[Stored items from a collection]
--- --- ---

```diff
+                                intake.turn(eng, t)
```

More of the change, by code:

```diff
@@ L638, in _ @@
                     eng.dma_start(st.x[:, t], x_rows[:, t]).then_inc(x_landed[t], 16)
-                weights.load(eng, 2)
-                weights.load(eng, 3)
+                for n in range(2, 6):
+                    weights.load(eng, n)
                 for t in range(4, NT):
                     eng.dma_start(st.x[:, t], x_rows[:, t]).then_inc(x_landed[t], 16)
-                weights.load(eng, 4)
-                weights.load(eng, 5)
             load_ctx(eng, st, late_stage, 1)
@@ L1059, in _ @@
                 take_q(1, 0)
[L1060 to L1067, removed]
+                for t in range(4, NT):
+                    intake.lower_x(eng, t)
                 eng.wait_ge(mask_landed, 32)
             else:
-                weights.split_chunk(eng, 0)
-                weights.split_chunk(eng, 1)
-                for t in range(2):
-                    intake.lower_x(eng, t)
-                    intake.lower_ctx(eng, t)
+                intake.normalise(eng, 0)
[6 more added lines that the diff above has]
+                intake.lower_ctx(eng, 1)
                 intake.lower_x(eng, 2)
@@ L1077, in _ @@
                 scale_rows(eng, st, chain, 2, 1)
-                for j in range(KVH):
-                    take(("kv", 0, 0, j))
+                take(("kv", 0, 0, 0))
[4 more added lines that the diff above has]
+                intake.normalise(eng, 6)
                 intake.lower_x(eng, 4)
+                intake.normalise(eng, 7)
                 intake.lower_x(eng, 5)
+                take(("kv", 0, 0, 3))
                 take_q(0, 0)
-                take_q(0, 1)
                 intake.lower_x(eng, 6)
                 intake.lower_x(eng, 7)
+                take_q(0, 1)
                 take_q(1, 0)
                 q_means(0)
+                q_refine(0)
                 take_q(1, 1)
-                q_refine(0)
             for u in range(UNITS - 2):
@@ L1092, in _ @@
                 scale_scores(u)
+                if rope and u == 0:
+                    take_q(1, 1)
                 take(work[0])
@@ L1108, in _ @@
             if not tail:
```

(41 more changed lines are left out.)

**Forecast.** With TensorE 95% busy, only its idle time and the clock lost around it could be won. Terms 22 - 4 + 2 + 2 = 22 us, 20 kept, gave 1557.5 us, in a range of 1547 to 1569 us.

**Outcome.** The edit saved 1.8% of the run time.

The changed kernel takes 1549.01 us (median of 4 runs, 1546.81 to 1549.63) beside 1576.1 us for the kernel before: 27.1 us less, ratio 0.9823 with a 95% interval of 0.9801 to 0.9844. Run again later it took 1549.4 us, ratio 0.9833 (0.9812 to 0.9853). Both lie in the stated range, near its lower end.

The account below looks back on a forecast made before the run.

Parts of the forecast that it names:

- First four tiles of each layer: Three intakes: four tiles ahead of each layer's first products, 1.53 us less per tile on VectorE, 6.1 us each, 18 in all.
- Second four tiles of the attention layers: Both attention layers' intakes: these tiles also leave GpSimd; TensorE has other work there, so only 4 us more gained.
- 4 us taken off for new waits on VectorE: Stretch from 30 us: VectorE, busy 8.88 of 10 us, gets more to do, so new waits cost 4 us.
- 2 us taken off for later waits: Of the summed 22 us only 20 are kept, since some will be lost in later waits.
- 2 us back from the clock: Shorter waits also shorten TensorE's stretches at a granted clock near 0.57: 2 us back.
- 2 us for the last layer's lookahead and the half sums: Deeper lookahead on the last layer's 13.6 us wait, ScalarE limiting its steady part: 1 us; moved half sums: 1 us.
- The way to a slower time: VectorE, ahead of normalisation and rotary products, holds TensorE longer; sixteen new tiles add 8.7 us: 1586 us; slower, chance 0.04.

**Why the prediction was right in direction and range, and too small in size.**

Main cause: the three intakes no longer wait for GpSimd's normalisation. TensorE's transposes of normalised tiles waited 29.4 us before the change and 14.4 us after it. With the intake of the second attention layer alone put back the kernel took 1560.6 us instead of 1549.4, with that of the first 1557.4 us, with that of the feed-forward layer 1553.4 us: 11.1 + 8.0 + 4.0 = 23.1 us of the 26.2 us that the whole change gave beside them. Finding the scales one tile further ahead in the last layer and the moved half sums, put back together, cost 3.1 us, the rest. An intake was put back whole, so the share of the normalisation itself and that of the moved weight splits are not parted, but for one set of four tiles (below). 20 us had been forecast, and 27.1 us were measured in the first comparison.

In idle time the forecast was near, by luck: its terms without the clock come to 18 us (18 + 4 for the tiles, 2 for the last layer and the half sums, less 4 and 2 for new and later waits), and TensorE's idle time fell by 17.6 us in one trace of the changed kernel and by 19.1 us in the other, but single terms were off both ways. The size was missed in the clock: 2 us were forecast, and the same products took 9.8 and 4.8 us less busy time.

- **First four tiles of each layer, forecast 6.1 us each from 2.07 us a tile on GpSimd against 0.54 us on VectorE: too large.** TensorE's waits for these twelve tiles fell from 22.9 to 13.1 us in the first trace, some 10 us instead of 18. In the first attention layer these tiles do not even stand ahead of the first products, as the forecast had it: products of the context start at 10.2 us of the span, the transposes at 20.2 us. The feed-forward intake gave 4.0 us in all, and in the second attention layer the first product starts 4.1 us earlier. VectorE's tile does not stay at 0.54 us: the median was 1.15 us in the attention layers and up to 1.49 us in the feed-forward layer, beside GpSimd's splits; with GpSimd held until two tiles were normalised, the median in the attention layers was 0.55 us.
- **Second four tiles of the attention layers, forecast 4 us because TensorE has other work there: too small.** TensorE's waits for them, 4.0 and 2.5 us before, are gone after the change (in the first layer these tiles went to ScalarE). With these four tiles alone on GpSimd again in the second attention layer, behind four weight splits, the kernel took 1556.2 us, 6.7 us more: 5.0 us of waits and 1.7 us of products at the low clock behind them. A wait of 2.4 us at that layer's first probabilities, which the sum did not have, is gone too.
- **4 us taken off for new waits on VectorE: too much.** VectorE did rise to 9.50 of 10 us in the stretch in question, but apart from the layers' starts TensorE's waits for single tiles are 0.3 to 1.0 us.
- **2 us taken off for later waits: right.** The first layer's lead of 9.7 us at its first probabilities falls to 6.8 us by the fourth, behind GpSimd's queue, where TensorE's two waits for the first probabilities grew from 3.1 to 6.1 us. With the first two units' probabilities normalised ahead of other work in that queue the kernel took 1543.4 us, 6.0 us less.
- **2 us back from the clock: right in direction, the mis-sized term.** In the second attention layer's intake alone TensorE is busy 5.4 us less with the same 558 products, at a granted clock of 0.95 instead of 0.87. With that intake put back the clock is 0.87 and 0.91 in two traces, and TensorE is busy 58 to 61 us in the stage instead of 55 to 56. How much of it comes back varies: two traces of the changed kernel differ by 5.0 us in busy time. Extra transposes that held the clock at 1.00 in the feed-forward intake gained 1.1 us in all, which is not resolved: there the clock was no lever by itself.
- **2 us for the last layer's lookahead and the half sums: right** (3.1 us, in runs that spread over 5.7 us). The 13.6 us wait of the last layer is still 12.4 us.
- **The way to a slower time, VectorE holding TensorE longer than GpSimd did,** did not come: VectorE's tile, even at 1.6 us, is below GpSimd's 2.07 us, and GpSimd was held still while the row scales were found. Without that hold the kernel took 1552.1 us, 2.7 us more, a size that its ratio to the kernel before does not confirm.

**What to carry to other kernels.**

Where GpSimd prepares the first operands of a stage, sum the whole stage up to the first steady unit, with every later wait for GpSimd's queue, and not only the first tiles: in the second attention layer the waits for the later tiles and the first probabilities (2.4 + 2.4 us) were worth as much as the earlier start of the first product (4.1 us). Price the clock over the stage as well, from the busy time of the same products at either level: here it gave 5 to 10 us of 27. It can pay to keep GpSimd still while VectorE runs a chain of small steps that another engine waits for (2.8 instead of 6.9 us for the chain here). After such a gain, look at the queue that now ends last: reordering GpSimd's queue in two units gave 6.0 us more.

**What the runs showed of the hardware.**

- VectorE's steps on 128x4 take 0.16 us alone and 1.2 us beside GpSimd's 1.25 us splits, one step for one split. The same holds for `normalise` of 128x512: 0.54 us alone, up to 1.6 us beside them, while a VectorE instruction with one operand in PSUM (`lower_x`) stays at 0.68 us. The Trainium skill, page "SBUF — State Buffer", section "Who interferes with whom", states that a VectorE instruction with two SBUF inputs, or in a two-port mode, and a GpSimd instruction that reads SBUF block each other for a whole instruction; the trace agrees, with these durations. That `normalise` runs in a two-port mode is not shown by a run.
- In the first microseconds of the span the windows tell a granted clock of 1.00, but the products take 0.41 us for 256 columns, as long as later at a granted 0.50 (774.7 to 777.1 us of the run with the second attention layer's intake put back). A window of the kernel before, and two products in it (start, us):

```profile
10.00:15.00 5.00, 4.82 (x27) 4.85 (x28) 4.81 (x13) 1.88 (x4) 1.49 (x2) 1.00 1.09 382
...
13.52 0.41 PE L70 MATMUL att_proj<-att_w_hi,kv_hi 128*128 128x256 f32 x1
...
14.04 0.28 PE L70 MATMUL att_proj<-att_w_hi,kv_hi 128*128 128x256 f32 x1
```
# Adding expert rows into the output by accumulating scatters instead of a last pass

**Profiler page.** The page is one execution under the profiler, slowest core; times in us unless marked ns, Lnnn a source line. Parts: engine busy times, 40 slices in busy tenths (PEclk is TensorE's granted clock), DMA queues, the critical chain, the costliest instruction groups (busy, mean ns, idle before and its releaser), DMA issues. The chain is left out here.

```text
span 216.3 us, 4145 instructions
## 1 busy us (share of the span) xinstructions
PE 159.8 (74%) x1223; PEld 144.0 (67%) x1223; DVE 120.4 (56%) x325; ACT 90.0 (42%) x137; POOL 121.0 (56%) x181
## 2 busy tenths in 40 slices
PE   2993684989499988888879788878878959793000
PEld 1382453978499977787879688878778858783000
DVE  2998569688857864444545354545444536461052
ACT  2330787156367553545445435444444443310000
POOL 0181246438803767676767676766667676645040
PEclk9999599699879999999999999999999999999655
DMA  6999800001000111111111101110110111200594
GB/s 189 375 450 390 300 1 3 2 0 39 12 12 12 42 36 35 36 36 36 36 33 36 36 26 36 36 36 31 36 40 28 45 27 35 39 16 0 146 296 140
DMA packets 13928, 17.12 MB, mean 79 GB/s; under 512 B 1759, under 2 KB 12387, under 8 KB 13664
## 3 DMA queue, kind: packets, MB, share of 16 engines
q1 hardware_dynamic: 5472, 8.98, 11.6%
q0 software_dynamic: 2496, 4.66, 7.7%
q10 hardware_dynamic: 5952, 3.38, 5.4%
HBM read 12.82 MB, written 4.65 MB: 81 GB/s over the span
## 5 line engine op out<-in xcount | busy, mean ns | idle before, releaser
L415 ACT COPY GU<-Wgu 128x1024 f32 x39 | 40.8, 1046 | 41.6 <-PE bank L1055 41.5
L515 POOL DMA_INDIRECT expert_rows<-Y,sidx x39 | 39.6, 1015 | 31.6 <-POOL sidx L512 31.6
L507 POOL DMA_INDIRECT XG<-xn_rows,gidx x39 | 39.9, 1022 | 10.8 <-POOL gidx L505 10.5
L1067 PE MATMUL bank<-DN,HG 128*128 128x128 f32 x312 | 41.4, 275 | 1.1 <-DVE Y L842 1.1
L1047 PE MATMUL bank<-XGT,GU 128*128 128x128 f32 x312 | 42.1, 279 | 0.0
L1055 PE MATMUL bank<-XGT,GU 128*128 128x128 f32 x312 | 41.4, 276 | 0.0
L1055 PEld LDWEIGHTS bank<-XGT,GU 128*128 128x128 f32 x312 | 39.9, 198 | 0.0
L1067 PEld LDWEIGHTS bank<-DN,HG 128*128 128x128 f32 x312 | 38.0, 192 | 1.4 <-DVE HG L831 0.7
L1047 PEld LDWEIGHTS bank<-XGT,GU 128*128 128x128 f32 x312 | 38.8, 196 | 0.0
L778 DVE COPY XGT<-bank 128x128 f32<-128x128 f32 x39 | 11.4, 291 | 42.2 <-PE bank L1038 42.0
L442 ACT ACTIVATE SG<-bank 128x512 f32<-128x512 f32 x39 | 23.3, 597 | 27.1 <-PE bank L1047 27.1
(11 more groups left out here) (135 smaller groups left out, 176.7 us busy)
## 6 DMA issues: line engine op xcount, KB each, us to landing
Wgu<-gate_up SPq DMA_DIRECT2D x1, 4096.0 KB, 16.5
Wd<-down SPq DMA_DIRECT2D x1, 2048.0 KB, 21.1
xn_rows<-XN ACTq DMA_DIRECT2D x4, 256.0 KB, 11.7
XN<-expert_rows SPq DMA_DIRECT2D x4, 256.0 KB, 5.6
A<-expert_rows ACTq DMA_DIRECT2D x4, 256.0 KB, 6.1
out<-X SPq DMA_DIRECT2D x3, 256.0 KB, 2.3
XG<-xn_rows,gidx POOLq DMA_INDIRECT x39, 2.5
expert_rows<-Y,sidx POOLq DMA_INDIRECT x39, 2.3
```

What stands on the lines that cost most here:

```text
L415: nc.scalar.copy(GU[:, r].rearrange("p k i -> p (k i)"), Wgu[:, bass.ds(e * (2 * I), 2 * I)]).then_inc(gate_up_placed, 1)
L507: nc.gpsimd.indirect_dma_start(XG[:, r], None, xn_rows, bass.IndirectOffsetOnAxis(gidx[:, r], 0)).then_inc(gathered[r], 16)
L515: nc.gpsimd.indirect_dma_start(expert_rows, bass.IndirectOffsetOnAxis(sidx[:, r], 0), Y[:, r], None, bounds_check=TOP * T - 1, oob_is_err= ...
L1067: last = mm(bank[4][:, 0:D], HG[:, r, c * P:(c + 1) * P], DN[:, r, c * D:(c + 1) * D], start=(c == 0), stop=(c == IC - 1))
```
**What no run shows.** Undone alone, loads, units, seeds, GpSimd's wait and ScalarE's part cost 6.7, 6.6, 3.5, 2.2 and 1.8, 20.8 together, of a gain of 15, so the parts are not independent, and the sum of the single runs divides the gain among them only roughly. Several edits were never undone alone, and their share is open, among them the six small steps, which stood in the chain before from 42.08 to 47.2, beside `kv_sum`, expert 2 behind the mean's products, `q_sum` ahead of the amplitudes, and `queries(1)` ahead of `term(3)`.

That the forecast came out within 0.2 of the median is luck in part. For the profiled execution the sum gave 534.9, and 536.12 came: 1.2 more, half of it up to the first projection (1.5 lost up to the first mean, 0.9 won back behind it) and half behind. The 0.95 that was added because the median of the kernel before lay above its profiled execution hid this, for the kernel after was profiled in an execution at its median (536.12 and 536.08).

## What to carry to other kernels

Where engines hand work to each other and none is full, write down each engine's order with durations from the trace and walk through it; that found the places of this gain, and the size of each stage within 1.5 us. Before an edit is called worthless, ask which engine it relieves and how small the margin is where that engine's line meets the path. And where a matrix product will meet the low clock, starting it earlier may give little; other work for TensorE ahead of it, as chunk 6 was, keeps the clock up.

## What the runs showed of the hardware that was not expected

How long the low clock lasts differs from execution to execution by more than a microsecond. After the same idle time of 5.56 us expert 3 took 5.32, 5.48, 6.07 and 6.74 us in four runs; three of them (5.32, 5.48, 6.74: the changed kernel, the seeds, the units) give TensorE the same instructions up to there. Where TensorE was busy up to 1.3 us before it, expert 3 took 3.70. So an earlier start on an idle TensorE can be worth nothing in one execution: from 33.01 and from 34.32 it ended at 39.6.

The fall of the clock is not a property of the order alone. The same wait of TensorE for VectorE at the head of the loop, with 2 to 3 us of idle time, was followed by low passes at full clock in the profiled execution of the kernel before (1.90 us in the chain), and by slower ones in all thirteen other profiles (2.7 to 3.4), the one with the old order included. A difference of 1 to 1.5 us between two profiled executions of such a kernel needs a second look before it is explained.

--- --- ---

Work item :: Lines from the entries that contain the string "lookahead" must be found and copied.

Exercise answer ::
- 2 us for the last layer's lookahead and the half sums: Deeper lookahead on the last layer's 13.6 us wait, ScalarE limiting its steady part: 1 us; moved half sums: 1 us.
- **2 us for the last layer's lookahead and the half sums: right** (3.1 us, in runs that spread over 5.7 us). The 13.6 us wait of the last layer is still 12.4 us.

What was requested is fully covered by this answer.